• [Aim of the task]: Every line in the records below between the one holding "- Each block" and the one holding "26, which comes", inclusive, is to be set down exactly; all other lines are to be left out.
[Data for review]
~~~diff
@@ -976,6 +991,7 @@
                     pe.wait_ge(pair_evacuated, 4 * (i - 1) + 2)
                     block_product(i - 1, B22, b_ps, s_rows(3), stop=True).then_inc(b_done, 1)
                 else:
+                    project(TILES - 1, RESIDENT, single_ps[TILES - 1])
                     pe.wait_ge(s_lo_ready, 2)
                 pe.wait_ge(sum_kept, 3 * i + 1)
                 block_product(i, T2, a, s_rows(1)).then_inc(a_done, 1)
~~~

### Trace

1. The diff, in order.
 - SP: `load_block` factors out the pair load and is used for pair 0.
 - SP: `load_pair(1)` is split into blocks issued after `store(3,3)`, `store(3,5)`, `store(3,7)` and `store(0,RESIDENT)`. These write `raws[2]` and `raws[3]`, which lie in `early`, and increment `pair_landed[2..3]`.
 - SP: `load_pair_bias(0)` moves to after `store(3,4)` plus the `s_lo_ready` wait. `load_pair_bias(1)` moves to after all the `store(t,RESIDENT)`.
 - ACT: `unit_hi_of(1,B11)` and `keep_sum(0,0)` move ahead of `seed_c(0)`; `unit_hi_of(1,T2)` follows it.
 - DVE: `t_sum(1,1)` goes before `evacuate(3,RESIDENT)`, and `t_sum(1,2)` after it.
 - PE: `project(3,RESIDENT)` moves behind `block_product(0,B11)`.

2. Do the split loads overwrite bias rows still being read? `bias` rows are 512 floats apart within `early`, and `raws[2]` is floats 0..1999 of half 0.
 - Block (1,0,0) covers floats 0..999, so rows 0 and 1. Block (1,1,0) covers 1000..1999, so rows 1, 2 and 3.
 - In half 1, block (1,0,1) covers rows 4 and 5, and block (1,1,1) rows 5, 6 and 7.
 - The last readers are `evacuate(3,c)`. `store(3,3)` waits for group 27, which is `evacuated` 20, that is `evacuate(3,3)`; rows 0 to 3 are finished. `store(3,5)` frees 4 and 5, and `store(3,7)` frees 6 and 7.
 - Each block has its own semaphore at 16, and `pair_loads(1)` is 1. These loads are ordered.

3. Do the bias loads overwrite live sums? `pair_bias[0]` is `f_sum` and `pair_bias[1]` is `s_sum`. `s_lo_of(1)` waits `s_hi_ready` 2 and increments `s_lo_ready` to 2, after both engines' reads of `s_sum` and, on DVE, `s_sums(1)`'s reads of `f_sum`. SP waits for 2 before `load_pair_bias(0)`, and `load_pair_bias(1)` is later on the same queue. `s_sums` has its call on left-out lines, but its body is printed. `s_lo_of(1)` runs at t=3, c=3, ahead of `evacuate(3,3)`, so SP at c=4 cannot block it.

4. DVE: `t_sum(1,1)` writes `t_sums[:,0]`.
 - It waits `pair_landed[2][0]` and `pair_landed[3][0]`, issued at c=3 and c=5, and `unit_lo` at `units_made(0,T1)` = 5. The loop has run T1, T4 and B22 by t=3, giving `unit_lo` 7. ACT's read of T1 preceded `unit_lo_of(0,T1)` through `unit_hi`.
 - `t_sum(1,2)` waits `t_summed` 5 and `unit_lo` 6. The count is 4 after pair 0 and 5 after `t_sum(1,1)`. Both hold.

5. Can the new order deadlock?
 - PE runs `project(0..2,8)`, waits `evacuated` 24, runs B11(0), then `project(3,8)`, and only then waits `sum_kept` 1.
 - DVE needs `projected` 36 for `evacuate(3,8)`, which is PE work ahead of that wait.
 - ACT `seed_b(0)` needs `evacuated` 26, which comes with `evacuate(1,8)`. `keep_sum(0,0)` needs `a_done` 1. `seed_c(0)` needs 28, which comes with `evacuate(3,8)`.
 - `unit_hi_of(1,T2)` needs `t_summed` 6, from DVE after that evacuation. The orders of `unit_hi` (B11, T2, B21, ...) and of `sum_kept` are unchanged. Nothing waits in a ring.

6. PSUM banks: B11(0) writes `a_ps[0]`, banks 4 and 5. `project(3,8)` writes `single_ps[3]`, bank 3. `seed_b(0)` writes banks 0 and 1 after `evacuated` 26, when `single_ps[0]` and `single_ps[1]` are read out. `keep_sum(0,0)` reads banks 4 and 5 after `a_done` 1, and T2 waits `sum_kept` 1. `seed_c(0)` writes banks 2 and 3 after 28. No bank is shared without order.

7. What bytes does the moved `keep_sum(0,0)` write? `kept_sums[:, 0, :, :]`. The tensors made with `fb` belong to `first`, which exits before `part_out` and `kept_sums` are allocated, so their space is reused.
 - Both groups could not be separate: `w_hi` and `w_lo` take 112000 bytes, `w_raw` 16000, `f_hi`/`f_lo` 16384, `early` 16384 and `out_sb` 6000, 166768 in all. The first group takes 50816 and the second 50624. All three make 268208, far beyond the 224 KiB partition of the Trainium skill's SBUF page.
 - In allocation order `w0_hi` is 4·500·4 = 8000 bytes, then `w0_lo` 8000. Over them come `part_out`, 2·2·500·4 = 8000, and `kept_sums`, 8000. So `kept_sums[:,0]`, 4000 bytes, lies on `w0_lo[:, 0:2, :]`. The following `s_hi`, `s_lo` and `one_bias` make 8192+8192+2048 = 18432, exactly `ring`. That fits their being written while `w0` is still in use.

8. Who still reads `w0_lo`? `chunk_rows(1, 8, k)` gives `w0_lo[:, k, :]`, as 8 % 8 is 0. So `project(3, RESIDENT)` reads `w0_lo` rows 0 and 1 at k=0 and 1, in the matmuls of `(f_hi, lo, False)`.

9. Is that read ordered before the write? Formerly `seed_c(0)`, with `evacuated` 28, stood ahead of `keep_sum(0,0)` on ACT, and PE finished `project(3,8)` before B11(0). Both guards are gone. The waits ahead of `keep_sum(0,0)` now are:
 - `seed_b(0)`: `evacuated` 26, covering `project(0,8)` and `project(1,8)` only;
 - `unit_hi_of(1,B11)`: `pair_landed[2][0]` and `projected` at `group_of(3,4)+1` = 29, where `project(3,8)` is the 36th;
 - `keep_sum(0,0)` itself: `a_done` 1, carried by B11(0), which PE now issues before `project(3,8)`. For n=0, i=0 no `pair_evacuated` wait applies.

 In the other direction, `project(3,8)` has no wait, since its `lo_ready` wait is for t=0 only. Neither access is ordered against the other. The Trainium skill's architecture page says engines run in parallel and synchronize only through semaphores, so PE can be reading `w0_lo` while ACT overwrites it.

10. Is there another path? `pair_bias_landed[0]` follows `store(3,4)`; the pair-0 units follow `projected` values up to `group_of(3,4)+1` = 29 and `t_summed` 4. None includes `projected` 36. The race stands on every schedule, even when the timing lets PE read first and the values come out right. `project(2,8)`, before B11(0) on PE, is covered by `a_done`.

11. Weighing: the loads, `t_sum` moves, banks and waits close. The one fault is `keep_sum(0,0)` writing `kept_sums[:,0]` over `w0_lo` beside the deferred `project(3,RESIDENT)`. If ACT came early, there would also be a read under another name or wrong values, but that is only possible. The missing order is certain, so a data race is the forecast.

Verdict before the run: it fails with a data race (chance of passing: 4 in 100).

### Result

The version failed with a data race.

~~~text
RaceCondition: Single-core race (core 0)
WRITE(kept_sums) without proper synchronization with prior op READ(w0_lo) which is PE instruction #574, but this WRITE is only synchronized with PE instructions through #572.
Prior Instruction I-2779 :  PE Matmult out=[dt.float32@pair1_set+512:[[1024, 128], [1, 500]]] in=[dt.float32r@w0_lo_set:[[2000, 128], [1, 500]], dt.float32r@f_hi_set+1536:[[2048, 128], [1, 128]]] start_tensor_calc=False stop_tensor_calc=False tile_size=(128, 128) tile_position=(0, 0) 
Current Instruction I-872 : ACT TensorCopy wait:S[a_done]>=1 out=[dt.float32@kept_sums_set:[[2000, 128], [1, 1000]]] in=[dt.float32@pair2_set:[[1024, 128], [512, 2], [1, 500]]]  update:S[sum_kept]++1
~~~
[/Data for review]
• [Response]:
 - Each block has its own semaphore at 16, and `pair_loads(1)` is 1. These loads are ordered.

3. Do the bias loads overwrite live sums? `pair_bias[0]` is `f_sum` and `pair_bias[1]` is `s_sum`. `s_lo_of(1)` waits `s_hi_ready` 2 and increments `s_lo_ready` to 2, after both engines' reads of `s_sum` and, on DVE, `s_sums(1)`'s reads of `f_sum`. SP waits for 2 before `load_pair_bias(0)`, and `load_pair_bias(1)` is later on the same queue. `s_sums` has its call on left-out lines, but its body is printed. `s_lo_of(1)` runs at t=3, c=3, ahead of `evacuate(3,3)`, so SP at c=4 cannot block it.

4. DVE: `t_sum(1,1)` writes `t_sums[:,0]`.
 - It waits `pair_landed[2][0]` and `pair_landed[3][0]`, issued at c=3 and c=5, and `unit_lo` at `units_made(0,T1)` = 5. The loop has run T1, T4 and B22 by t=3, giving `unit_lo` 7. ACT's read of T1 preceded `unit_lo_of(0,T1)` through `unit_hi`.
 - `t_sum(1,2)` waits `t_summed` 5 and `unit_lo` 6. The count is 4 after pair 0 and 5 after `t_sum(1,1)`. Both hold.

5. Can the new order deadlock?
 - PE runs `project(0..2,8)`, waits `evacuated` 24, runs B11(0), then `project(3,8)`, and only then waits `sum_kept` 1.
 - DVE needs `projected` 36 for `evacuate(3,8)`, which is PE work ahead of that wait.
 - ACT `seed_b(0)` needs `evacuated` 26, which comes with `evacuate(1,8)`. `keep_sum(0,0)` needs `a_done` 1. `seed_c(0)` needs 28, which comes with `evacuate(3,8)`.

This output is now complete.